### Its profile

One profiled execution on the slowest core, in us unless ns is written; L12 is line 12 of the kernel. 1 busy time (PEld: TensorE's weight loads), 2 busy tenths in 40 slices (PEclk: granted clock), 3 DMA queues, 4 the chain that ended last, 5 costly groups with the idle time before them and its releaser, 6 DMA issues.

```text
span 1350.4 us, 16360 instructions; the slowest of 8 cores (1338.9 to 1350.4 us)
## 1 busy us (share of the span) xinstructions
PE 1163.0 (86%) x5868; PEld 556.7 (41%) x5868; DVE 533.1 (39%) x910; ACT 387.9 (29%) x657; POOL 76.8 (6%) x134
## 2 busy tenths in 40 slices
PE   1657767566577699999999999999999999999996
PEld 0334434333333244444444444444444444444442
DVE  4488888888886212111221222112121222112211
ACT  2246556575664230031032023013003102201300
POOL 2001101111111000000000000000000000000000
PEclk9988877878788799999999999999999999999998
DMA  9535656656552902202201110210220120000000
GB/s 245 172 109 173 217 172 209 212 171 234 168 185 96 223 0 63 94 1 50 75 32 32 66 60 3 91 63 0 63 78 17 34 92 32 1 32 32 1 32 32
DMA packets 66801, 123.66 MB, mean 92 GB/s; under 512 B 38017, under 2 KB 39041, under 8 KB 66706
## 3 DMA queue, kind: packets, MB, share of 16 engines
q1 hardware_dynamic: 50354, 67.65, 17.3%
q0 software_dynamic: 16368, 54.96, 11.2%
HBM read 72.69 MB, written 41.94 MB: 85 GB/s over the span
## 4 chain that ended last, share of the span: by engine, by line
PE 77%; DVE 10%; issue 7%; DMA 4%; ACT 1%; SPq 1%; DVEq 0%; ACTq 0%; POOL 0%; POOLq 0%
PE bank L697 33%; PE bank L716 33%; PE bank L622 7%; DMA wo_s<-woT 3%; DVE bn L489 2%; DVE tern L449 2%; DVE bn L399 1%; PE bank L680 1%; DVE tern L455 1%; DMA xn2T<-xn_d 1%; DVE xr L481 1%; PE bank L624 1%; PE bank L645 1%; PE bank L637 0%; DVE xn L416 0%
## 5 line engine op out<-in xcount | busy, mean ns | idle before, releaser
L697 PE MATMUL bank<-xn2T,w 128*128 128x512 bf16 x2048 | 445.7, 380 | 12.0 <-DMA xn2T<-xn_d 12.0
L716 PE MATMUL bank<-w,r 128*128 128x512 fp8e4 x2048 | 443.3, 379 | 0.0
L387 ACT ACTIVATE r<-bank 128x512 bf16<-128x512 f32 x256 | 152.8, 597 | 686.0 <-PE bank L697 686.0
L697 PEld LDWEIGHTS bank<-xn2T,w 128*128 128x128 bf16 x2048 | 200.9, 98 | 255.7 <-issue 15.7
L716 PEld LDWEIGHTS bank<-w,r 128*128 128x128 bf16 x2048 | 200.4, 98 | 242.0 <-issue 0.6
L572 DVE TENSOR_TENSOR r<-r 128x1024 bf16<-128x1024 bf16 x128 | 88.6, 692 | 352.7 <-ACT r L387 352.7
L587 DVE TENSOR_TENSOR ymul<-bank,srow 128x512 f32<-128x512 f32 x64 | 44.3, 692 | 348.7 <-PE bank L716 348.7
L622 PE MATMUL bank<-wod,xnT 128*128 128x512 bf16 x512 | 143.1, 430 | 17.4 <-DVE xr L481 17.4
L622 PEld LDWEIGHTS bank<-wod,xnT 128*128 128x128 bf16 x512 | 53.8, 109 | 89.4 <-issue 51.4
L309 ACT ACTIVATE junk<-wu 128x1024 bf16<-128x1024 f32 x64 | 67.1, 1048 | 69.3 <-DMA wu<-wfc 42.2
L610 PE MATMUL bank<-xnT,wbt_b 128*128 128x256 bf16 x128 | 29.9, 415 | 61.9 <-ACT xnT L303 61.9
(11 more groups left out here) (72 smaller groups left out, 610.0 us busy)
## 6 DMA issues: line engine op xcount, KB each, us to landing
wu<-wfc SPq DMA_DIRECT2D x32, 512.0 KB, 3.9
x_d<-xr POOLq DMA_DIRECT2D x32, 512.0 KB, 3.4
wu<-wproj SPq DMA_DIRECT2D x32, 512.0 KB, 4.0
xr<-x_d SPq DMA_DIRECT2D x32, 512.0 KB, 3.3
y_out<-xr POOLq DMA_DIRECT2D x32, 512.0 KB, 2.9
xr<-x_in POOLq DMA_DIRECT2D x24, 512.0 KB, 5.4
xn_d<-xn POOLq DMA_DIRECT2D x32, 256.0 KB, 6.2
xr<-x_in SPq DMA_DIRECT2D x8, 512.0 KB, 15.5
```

YOUR OBJECTIVE: Using the records above, copy all lines that include the word "mean".

YOUR RESPONSE:
DMA packets 66801, 123.66 MB, mean 92 GB/s; under 512 B 38017, under 2 KB 39041, under 8 KB 66706
## 5 line engine op out<-in xcount | busy, mean ns | idle before, releaser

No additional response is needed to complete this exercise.